Genetically engineered anthocyanin pathway for high health-promoting pigment production in eggplant

Anthocyanins, natural pigments with high antioxidant activities, are widely distributed in the plant kingdom and play important roles in various physiological processes. Much effort has been committed to enhancing the anthocyanin content of these health-promoting pigments in vegetables and grains, for their eye-catching colors and special nutrients. Previously, we reported that the SmMYB1 gene encoding a R2R3 MYB transcription factor participated in the regulation of anthocyanin biosynthesis in the peel of eggplant. In this work, we introduced SmMYB1 into a non-anthocyanin-accumulating egg-plant cultivar (Solanum aethiopicum group Gilo) via Agrobacterium-mediated transformation. Genetically engineered plants exhibited high concentrations of anthocyanin in leaves, petals, stamens, and fruit peels under normal growth conditions, especially in fruit flesh.

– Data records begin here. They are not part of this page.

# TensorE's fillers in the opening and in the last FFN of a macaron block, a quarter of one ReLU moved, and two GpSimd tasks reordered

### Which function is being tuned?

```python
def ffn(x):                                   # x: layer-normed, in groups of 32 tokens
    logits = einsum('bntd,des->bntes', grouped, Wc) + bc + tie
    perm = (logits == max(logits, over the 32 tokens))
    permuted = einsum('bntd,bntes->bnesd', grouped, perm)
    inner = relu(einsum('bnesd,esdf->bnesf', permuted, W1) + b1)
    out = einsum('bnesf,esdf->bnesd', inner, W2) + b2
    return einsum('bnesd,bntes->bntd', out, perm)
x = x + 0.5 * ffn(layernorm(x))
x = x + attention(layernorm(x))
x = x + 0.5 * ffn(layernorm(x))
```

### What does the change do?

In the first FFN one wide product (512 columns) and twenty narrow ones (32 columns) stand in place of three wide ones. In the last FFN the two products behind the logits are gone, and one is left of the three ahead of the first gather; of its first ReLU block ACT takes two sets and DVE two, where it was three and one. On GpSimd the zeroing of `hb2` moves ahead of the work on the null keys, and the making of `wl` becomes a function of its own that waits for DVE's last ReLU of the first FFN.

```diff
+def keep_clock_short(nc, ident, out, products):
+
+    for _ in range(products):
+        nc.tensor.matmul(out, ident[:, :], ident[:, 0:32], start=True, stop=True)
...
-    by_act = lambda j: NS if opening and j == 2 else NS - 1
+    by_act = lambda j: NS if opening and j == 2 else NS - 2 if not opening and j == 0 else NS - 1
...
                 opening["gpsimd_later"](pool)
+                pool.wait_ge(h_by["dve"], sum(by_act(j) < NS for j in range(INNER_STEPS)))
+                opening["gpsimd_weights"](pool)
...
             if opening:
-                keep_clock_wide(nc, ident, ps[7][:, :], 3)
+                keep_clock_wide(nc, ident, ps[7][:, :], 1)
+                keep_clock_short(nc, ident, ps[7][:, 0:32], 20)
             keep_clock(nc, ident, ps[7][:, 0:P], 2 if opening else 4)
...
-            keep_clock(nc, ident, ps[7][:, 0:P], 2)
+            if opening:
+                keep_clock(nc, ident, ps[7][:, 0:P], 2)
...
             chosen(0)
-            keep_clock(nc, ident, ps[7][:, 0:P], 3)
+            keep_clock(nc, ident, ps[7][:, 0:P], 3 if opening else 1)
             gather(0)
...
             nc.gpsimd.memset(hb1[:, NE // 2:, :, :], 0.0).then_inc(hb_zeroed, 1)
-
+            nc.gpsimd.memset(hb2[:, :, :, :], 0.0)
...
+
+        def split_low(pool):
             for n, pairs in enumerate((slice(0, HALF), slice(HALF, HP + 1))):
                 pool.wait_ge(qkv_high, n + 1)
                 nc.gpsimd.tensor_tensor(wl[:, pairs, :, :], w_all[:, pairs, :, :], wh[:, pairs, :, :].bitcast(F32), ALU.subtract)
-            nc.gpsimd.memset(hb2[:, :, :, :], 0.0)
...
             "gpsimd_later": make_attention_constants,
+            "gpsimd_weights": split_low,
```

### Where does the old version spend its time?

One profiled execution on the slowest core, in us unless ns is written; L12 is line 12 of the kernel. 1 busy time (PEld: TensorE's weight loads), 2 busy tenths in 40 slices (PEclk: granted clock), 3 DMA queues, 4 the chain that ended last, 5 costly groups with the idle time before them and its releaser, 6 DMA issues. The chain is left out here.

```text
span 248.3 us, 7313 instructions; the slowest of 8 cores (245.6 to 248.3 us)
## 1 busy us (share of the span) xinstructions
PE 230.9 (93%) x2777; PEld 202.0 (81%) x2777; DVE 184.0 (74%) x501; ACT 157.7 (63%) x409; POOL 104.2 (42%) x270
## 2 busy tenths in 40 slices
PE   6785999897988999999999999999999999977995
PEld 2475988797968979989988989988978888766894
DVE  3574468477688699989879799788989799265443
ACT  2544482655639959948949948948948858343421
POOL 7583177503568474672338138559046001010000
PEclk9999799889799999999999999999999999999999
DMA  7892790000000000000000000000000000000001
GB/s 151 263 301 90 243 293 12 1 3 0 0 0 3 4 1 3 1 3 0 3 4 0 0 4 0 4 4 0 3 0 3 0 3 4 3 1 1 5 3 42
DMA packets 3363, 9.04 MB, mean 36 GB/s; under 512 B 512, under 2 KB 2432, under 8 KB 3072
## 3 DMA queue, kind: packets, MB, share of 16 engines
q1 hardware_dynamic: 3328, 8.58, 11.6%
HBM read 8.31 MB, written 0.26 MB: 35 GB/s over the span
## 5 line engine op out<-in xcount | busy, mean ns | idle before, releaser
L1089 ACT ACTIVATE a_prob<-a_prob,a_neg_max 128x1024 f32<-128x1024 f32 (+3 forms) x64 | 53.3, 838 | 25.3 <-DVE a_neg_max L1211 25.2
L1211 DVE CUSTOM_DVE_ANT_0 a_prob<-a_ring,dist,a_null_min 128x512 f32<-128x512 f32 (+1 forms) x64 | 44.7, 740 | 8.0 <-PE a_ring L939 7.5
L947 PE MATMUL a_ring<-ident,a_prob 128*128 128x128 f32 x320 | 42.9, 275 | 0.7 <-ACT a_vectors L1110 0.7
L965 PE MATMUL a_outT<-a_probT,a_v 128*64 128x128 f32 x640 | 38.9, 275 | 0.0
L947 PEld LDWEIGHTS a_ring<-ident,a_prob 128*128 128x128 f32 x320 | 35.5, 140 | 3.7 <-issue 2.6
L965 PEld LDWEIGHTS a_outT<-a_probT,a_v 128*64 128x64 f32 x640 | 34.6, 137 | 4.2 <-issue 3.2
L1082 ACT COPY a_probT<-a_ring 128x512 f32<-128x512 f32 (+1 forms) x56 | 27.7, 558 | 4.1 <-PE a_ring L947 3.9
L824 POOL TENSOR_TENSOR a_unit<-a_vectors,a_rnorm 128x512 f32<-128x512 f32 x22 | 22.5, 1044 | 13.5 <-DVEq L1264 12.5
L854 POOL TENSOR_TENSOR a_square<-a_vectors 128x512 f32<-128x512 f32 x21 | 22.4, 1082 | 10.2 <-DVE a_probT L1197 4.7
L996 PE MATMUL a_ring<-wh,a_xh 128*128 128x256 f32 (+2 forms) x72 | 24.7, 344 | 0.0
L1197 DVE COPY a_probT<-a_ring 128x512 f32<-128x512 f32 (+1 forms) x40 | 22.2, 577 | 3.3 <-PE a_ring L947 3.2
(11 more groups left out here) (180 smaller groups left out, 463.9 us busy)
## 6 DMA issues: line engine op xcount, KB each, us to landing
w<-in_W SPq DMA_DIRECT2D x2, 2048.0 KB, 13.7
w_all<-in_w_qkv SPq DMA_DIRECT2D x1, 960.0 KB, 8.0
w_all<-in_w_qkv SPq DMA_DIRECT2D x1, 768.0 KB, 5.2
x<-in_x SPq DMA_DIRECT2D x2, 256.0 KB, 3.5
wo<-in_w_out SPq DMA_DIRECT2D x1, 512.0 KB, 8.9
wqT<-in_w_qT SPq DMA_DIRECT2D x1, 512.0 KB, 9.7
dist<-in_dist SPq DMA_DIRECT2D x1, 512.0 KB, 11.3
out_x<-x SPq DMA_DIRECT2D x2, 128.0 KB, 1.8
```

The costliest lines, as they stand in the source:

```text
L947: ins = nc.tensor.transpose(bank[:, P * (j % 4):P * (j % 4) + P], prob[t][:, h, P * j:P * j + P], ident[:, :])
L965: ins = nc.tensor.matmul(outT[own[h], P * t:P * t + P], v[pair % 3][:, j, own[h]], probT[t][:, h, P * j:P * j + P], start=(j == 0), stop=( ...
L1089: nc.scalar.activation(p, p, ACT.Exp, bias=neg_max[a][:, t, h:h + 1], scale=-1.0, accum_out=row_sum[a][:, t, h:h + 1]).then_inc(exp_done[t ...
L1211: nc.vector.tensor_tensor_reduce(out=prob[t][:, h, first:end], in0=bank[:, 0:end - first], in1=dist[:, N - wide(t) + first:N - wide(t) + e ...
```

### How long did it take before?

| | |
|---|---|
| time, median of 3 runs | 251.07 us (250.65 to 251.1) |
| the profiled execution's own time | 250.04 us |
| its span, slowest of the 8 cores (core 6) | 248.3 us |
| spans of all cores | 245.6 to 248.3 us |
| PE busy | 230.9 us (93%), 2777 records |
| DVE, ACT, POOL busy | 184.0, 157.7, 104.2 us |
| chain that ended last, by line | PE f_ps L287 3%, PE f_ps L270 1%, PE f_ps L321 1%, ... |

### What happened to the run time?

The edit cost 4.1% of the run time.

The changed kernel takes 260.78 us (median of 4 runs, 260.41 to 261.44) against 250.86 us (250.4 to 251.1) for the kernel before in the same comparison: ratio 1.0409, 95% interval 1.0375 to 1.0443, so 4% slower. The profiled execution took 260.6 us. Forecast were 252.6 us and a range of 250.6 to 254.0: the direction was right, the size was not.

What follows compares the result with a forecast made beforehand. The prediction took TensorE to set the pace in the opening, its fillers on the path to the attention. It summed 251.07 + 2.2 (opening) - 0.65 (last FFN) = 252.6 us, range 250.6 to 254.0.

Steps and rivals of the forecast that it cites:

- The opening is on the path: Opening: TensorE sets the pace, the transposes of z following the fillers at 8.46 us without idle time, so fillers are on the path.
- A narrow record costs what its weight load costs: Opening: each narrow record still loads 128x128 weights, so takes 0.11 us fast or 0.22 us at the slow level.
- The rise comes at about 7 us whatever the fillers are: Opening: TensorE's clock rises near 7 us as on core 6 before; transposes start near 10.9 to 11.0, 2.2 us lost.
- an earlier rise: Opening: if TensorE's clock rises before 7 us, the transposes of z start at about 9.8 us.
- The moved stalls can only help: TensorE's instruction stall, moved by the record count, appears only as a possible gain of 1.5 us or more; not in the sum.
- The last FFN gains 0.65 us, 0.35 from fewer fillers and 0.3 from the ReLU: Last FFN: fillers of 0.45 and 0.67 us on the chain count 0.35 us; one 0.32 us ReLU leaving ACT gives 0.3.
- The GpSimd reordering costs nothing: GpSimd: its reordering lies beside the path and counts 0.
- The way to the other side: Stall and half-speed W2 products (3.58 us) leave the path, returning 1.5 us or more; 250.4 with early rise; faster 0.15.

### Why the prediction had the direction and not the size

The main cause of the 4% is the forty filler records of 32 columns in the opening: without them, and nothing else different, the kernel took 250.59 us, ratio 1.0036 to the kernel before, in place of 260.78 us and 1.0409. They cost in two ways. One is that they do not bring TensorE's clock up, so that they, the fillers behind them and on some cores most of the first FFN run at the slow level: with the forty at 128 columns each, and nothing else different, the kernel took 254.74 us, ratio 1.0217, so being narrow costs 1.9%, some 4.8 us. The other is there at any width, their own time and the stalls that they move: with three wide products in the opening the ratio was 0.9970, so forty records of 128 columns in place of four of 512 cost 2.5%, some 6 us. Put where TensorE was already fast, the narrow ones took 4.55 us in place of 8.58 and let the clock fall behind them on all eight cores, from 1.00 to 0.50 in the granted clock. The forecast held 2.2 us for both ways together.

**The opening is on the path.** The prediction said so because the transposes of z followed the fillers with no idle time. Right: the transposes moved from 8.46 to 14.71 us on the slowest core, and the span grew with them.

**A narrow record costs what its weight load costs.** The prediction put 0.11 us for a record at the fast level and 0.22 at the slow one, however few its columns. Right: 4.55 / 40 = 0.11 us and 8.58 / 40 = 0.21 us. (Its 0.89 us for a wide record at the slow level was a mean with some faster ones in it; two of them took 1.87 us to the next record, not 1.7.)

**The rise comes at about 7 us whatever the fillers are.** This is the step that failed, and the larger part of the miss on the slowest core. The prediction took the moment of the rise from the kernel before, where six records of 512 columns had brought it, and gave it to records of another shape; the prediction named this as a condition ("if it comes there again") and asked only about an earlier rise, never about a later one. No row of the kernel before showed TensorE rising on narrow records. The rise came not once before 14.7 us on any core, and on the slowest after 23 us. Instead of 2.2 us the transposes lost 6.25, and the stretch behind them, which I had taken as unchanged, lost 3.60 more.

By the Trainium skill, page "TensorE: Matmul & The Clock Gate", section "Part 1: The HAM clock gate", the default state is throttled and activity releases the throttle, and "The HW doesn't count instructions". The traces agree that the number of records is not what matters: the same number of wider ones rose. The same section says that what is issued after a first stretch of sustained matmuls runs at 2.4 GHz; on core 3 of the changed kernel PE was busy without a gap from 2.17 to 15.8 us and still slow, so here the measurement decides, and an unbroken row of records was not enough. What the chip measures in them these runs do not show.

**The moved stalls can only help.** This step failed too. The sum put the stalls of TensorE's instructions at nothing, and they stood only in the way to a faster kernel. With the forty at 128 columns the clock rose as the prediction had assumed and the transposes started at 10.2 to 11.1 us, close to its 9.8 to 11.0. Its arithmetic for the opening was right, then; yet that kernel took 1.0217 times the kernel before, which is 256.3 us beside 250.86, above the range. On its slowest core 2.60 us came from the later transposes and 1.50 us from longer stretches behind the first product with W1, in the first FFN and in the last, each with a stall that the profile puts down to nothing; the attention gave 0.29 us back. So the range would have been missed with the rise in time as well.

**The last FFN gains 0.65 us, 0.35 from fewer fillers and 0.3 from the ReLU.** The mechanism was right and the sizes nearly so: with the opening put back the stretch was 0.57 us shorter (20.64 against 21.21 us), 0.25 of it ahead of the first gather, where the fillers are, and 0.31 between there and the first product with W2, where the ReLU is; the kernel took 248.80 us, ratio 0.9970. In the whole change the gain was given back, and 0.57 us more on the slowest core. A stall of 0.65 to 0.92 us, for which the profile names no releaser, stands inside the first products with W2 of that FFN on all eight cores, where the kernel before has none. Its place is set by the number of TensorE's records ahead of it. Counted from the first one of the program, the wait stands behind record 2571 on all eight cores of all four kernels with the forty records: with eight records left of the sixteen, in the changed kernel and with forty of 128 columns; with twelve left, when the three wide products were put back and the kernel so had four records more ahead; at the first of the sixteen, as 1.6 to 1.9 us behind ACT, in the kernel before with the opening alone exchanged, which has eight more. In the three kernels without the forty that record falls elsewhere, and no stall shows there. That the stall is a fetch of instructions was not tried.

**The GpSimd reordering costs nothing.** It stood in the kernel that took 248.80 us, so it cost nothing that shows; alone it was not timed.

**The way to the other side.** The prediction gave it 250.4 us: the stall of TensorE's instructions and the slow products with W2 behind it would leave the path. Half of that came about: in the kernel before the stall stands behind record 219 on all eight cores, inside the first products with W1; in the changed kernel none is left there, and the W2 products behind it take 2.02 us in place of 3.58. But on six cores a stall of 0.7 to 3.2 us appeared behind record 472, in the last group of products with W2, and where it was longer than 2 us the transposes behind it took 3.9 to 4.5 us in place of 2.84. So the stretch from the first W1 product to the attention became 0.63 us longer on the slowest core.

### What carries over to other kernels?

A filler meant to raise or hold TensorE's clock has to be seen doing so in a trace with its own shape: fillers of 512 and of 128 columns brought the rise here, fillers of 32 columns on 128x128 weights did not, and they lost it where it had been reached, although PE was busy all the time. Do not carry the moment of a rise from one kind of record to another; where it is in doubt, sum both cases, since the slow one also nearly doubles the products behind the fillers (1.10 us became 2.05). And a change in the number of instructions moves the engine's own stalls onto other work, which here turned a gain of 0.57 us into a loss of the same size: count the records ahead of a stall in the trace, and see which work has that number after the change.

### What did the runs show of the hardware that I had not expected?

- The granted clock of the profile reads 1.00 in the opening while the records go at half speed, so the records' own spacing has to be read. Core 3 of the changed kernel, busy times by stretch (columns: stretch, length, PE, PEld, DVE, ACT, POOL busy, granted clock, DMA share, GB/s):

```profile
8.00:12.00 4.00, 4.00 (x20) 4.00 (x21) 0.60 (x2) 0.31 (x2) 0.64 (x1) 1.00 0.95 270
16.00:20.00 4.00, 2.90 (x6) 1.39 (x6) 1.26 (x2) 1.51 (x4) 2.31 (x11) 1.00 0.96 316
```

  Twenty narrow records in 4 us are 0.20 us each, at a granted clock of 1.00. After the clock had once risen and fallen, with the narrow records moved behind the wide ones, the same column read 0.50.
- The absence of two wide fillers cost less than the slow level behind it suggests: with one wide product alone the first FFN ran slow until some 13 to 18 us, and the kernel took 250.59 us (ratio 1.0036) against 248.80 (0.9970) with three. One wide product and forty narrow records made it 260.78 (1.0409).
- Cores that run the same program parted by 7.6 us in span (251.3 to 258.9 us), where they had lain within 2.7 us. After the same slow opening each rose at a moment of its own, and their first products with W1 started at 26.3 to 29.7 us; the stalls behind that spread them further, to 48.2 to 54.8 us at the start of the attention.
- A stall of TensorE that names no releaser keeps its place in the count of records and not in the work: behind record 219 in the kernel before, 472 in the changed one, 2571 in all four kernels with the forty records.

Furthermore, highly methylated anthocyanins, malvidin 3-(p-coumaroyl) rhamnoside(glucoside)-5-glucoside and malvidin 3-(feruloyl)rhamnoside(glucoside)-5-glucoside, were separated from the purple fruit flesh and identified by HPLC-ESI-MS/MS. qRT-PCR analysis revealed that most anthocyanin structural genes were dramatically up-regulated in the tissues of transgenic lines compared with non-transformed plants. In addition, the transgenic seedlings had greater tolerance to freezing stress and better recovery under rewarming conditions. These results provide a good foundation for the breeding of new eggplant cultivars with more healthy agronomic traits in future studies.